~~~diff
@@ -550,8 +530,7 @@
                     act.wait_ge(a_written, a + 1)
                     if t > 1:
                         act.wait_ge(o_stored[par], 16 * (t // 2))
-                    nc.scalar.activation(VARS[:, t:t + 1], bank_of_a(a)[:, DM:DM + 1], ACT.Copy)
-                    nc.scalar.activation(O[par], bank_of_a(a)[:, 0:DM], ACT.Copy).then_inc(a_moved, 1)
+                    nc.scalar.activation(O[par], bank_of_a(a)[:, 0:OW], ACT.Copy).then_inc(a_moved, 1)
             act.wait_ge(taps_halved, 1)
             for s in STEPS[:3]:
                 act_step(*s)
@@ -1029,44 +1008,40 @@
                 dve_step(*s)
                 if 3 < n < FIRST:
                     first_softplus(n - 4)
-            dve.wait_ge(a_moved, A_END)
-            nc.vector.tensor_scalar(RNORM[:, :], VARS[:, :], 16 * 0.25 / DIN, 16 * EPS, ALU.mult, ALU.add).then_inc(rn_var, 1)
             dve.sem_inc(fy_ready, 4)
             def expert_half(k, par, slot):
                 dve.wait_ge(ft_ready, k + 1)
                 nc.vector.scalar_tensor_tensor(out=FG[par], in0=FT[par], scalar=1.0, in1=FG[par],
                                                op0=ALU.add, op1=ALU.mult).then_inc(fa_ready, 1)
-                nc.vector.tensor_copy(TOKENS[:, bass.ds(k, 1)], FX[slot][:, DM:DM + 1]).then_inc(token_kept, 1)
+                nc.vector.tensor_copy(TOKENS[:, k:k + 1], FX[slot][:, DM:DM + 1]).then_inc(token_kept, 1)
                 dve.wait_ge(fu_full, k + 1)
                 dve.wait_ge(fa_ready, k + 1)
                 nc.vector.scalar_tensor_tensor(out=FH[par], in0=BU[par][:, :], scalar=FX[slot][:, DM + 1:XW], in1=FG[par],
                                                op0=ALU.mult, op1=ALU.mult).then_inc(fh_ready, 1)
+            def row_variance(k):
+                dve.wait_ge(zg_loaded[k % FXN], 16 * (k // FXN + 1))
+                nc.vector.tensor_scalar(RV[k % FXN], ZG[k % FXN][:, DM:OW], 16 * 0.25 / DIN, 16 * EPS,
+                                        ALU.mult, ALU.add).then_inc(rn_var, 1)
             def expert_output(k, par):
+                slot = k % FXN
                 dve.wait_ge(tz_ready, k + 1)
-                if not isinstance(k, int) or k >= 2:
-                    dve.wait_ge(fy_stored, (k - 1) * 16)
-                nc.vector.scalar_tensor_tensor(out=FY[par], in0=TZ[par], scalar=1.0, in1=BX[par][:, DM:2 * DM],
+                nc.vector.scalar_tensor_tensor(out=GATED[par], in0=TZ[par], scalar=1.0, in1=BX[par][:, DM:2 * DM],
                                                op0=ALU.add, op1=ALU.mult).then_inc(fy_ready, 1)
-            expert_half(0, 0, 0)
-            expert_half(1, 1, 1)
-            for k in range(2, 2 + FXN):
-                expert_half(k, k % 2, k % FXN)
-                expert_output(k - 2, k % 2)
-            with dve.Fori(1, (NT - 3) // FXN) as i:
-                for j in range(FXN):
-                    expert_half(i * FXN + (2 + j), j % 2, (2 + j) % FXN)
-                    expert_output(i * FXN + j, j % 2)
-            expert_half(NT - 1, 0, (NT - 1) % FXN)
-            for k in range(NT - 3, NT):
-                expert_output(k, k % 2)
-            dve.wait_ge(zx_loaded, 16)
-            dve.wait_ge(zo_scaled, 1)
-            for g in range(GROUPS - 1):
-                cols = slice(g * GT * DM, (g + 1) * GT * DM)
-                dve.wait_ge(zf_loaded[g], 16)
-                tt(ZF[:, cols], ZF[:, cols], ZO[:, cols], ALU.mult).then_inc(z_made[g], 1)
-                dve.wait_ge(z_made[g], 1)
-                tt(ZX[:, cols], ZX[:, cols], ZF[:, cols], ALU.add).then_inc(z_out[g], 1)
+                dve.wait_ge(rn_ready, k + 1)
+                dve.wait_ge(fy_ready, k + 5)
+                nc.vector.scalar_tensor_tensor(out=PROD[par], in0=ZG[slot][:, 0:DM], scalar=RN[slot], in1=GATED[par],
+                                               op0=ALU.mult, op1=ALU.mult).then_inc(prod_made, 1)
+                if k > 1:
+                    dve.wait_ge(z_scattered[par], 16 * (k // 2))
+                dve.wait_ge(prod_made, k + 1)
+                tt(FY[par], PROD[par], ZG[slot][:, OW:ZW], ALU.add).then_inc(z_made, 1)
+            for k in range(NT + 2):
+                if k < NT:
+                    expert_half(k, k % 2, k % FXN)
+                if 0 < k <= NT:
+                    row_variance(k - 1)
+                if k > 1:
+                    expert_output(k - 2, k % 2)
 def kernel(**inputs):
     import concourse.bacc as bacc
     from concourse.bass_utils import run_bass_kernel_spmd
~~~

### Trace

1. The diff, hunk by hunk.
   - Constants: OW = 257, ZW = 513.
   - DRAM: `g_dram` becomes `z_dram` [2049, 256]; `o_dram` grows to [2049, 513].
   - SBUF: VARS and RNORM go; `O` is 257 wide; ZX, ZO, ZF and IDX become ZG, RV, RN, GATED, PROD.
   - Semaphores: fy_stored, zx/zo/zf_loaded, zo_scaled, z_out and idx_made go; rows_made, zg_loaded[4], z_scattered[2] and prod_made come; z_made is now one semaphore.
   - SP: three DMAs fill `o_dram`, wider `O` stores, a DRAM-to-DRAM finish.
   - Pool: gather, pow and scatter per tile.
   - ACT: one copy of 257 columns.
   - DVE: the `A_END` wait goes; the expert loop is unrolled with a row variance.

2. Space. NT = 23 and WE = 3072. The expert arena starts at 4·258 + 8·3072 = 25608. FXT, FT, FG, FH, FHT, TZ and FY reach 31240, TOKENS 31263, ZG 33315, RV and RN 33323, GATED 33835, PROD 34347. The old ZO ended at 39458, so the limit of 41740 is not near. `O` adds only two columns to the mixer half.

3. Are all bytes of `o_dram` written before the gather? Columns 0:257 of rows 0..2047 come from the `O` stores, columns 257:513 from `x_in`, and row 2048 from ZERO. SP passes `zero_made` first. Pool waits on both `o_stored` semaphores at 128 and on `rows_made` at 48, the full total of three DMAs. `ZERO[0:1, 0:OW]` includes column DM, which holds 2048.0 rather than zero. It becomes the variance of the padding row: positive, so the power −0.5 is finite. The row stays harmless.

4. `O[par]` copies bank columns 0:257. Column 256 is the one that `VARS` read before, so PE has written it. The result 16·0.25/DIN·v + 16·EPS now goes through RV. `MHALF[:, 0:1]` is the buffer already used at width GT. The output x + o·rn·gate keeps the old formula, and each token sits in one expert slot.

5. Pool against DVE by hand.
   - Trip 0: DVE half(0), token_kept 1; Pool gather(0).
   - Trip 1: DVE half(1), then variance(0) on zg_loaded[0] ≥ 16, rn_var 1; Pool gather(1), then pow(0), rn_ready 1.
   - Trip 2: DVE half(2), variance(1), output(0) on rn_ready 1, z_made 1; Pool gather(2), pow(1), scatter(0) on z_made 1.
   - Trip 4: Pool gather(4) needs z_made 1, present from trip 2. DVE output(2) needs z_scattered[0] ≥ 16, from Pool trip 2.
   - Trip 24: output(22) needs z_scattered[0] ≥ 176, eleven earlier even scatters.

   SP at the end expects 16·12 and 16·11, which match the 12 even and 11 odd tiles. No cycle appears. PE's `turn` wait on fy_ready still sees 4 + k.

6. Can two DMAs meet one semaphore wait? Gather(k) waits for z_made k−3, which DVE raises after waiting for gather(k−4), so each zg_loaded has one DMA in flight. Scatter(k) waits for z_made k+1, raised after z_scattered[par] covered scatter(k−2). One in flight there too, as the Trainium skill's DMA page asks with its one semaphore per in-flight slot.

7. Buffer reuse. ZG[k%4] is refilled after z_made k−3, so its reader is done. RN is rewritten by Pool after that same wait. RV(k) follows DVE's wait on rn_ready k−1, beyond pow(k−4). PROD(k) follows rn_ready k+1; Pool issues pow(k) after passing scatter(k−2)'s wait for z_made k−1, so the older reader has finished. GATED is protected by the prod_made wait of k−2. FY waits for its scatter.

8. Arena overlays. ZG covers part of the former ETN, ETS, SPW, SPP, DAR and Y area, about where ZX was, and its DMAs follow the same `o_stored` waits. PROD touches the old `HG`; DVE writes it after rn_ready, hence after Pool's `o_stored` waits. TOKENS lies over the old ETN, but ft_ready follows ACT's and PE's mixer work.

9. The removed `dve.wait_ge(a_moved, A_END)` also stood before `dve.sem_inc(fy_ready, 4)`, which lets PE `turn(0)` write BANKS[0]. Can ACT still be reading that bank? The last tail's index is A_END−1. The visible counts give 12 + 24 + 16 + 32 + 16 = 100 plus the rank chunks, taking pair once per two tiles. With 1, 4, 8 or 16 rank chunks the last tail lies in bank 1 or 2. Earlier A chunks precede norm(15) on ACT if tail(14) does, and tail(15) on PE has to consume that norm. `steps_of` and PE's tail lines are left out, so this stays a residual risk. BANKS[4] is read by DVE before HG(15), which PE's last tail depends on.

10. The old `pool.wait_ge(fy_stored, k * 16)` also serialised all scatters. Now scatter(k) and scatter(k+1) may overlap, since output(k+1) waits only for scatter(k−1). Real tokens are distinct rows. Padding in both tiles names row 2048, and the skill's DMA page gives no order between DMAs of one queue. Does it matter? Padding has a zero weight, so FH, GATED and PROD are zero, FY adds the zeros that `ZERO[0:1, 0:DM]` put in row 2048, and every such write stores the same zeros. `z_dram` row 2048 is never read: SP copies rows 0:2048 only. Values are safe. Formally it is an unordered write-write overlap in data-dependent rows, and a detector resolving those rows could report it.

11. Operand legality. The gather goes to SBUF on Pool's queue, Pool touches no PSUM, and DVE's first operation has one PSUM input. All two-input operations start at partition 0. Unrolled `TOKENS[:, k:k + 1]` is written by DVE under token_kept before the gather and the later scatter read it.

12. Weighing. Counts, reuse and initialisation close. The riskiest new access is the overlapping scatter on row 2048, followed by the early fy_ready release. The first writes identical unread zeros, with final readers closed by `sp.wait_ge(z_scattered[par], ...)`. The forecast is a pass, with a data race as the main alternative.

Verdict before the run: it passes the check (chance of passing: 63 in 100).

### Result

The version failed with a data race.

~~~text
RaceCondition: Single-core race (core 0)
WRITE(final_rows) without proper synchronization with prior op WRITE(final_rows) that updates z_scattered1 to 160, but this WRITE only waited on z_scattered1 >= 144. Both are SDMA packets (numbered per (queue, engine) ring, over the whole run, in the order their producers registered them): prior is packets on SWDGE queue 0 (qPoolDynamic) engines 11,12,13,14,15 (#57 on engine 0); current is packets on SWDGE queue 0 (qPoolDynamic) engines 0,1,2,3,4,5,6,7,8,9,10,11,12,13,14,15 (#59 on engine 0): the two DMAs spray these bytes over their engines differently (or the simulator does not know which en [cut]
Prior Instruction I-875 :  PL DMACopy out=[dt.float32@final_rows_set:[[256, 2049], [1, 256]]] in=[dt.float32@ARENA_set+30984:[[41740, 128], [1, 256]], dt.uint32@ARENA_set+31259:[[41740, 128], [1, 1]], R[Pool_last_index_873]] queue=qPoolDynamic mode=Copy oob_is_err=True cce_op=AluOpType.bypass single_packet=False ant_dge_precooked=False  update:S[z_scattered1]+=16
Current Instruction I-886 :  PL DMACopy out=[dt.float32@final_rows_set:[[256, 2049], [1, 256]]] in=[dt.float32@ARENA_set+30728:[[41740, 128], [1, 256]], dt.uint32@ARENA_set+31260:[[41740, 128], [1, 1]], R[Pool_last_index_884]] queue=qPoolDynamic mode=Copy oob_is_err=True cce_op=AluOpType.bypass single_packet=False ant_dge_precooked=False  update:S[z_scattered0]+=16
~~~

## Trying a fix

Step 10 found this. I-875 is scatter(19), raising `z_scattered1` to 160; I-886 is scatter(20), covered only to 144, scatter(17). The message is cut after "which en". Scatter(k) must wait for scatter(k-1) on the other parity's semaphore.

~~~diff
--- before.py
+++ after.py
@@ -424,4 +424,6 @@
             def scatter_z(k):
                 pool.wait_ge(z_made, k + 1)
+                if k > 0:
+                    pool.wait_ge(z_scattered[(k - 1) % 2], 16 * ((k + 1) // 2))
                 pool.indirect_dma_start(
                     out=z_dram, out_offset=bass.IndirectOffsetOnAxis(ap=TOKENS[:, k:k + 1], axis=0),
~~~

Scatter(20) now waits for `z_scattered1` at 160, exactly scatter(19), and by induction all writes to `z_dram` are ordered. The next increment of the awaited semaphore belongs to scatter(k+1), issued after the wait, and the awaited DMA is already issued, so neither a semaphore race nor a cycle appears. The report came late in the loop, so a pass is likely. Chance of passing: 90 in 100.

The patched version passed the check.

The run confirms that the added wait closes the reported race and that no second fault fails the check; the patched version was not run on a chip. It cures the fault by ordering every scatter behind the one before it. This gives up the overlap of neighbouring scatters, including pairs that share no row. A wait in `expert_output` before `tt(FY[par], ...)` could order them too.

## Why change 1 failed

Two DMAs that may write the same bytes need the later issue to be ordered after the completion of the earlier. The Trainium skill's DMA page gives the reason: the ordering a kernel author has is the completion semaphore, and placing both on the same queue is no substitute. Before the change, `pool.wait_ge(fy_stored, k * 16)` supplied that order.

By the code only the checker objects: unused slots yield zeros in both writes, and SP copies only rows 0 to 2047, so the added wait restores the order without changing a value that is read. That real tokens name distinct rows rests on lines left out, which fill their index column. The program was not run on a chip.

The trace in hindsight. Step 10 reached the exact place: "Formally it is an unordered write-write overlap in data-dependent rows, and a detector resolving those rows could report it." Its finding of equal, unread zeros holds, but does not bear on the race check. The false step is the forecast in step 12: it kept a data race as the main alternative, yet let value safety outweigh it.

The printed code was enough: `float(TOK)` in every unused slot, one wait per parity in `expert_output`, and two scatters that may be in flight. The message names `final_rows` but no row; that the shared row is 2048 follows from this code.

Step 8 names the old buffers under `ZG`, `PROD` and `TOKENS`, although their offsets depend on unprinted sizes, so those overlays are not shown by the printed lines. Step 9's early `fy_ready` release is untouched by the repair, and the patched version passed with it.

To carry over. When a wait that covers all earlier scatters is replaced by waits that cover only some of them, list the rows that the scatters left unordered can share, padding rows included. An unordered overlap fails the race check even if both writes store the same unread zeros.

THE PROBLEM —
Nothing but the lines above from the one containing "Verdict before the" through the one containing "Prior Instruction I-875" should appear in the answer, each repeated exactly.

YOUR RESPONSE —
Verdict before the run: it passes the check (chance of passing: 63 in 100).

### Result

The version failed with a data race.

~~~text
RaceCondition: Single-core race (core 0)
WRITE(final_rows) without proper synchronization with prior op WRITE(final_rows) that updates z_scattered1 to 160, but this WRITE only waited on z_scattered1 >= 144. Both are SDMA packets (numbered per (queue, engine) ring, over the whole run, in the order their producers registered them): prior is packets on SWDGE queue 0 (qPoolDynamic) engines 11,12,13,14,15 (#57 on engine 0); current is packets on SWDGE queue 0 (qPoolDynamic) engines 0,1,2,3,4,5,6,7,8,9,10,11,12,13,14,15 (#59 on engine 0): the two DMAs spray these bytes over their engines differently (or the simulator does not know which en [cut]
Prior Instruction I-875 :  PL DMACopy out=[dt.float32@final_rows_set:[[256, 2049], [1, 256]]] in=[dt.float32@ARENA_set+30984:[[41740, 128], [1, 256]], dt.uint32@ARENA_set+31259:[[41740, 128], [1, 1]], R[Pool_last_index_873]] queue=qPoolDynamic mode=Copy oob_is_err=True cce_op=AluOpType.bypass single_packet=False ant_dge_precooked=False  update:S[z_scattered1]+=16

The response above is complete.